What makes this notable is the contrast in career stages the awards highlight: one honor celebrates emerging talent within a structured university preparation program, the other recognizes sustained leadership that has delivered measurable student outcomes over years.

Immediate impact

Hume’s selection raises the profile of Auburn’s language education pipeline and serves as a validation for the French Education Alternative Master’s Program; she says the award motivates her to continue working hard for her students and to pursue her graduate studies while teaching. The AWLA designation, limited to a single Promising New Teacher statewide each year, also places Hume among a select group of early‑career educators whose recognition may influence recruitment and mentoring practices within college programs.
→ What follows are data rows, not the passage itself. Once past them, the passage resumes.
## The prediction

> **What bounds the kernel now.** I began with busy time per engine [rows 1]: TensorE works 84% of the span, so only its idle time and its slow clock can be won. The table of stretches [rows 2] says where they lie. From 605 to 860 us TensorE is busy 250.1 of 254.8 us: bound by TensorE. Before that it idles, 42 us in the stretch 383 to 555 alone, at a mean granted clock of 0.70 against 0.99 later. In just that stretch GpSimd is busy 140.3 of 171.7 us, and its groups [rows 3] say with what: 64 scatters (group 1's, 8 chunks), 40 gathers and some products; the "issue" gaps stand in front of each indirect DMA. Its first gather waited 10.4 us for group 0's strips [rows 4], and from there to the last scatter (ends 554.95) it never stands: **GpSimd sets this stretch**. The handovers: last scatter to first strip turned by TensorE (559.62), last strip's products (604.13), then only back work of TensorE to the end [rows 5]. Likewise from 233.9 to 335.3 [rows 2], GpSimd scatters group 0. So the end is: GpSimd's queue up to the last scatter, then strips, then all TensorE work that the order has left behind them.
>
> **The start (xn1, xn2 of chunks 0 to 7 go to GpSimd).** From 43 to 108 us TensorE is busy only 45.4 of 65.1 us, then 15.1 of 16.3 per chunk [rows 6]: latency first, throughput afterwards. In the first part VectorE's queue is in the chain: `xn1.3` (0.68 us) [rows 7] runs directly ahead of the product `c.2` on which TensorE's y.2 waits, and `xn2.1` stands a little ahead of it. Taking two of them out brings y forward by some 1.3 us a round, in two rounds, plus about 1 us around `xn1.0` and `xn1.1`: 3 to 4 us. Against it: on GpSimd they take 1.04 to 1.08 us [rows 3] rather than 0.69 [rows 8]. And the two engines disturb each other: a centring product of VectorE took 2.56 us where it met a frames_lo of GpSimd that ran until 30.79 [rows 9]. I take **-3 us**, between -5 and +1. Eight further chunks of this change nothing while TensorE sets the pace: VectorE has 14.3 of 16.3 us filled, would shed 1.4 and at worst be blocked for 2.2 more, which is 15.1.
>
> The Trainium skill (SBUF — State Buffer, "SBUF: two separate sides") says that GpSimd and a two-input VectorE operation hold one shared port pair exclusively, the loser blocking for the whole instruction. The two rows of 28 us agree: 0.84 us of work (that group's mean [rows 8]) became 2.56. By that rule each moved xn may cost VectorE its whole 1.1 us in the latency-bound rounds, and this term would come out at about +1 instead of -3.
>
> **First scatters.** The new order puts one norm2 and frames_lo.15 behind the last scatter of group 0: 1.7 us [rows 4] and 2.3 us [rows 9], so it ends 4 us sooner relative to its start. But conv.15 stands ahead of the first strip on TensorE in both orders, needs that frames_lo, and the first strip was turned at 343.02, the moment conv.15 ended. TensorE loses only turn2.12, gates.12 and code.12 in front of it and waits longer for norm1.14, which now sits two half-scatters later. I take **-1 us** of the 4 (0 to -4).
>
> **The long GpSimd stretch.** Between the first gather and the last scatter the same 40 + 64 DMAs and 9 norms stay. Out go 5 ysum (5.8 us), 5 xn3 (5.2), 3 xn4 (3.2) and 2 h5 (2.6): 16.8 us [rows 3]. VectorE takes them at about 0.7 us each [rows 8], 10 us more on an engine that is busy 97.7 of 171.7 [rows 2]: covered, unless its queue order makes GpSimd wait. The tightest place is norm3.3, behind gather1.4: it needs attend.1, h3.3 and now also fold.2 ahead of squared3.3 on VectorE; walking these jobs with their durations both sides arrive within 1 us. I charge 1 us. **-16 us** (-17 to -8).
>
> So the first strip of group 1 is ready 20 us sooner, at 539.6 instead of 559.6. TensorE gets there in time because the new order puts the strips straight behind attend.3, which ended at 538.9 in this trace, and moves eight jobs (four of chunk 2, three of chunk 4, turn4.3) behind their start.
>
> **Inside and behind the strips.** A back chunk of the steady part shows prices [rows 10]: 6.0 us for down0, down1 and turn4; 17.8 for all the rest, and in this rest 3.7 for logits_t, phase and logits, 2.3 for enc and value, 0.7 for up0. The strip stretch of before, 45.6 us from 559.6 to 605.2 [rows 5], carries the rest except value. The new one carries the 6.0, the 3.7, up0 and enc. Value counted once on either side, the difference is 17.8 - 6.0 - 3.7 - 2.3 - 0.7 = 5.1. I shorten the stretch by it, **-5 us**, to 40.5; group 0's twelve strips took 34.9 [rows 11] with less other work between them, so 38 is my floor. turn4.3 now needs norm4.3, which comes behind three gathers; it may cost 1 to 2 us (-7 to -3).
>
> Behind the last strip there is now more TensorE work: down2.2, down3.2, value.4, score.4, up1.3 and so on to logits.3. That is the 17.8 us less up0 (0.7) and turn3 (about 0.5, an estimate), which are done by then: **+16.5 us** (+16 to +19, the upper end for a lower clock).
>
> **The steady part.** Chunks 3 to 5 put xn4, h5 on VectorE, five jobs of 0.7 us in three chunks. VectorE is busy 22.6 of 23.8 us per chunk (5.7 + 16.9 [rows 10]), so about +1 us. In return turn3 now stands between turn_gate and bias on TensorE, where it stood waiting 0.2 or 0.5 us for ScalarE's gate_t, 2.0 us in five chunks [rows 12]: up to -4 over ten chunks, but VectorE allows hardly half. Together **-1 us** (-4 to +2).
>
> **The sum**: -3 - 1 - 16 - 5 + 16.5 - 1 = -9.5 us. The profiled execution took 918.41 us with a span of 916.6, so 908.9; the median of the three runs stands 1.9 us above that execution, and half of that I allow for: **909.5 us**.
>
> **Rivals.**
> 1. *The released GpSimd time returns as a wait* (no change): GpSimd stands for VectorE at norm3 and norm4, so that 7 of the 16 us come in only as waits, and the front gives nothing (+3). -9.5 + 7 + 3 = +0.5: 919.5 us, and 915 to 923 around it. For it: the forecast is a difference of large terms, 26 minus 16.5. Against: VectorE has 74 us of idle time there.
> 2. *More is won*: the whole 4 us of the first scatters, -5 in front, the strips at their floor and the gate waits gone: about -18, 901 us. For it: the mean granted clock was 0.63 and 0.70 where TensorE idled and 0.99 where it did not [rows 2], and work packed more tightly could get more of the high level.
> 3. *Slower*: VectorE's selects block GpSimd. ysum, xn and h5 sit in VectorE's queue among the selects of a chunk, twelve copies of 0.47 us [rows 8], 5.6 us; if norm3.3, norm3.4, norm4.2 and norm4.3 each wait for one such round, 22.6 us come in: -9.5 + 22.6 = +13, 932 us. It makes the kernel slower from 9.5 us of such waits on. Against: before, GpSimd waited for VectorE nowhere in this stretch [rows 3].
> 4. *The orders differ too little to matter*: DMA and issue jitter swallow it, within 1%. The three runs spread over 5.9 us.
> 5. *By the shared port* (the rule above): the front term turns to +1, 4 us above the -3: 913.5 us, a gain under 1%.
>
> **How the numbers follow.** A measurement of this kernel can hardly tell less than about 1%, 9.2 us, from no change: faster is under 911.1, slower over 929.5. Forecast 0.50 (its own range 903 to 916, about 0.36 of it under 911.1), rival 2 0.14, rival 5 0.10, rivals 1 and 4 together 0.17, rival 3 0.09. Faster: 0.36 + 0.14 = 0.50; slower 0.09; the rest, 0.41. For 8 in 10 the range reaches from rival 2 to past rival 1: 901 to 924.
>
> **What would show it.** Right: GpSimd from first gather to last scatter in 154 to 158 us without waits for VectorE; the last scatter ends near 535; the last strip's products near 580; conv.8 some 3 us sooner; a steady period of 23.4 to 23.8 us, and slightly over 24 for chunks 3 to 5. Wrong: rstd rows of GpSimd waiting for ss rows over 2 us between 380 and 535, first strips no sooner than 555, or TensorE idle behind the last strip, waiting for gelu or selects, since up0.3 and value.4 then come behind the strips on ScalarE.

For Altamont, Harris’s awards underscore the school’s investment in world language instruction and support its messaging about student achievement: the Seal of Biliteracy participation and reported college acceptance figures are concrete measures that align with the AWLA citation praising Harris’s leadership. Students, parents and the school’s language department are immediate beneficiaries of the recognition through reinforced program credibility.

Readers asking where is auburn university in Alabama’s teacher‑preparation landscape will find a visible role in both training and mentorship, as evidenced by Hume’s path and Ahnell’s dual role as mentor and former award recipient.

Forward outlook

Both educators will continue in existing roles that were explicitly tied to the recognition: Hume remains enrolled in Auburn’s French Education Alternative Master’s Program while continuing to teach at Auburn High School, and Harris continues her work at Altamont, where she has taught since 2013. The awards were presented at the AWLA conference on Feb. 6–7, reinforcing the association’s annual cycle of professional development and statewide recognition for world language educators.

As these honorees move forward, their awards are set to inform local and institutional conversations about mentoring, recruitment and program outcomes within Alabama’s world language education community.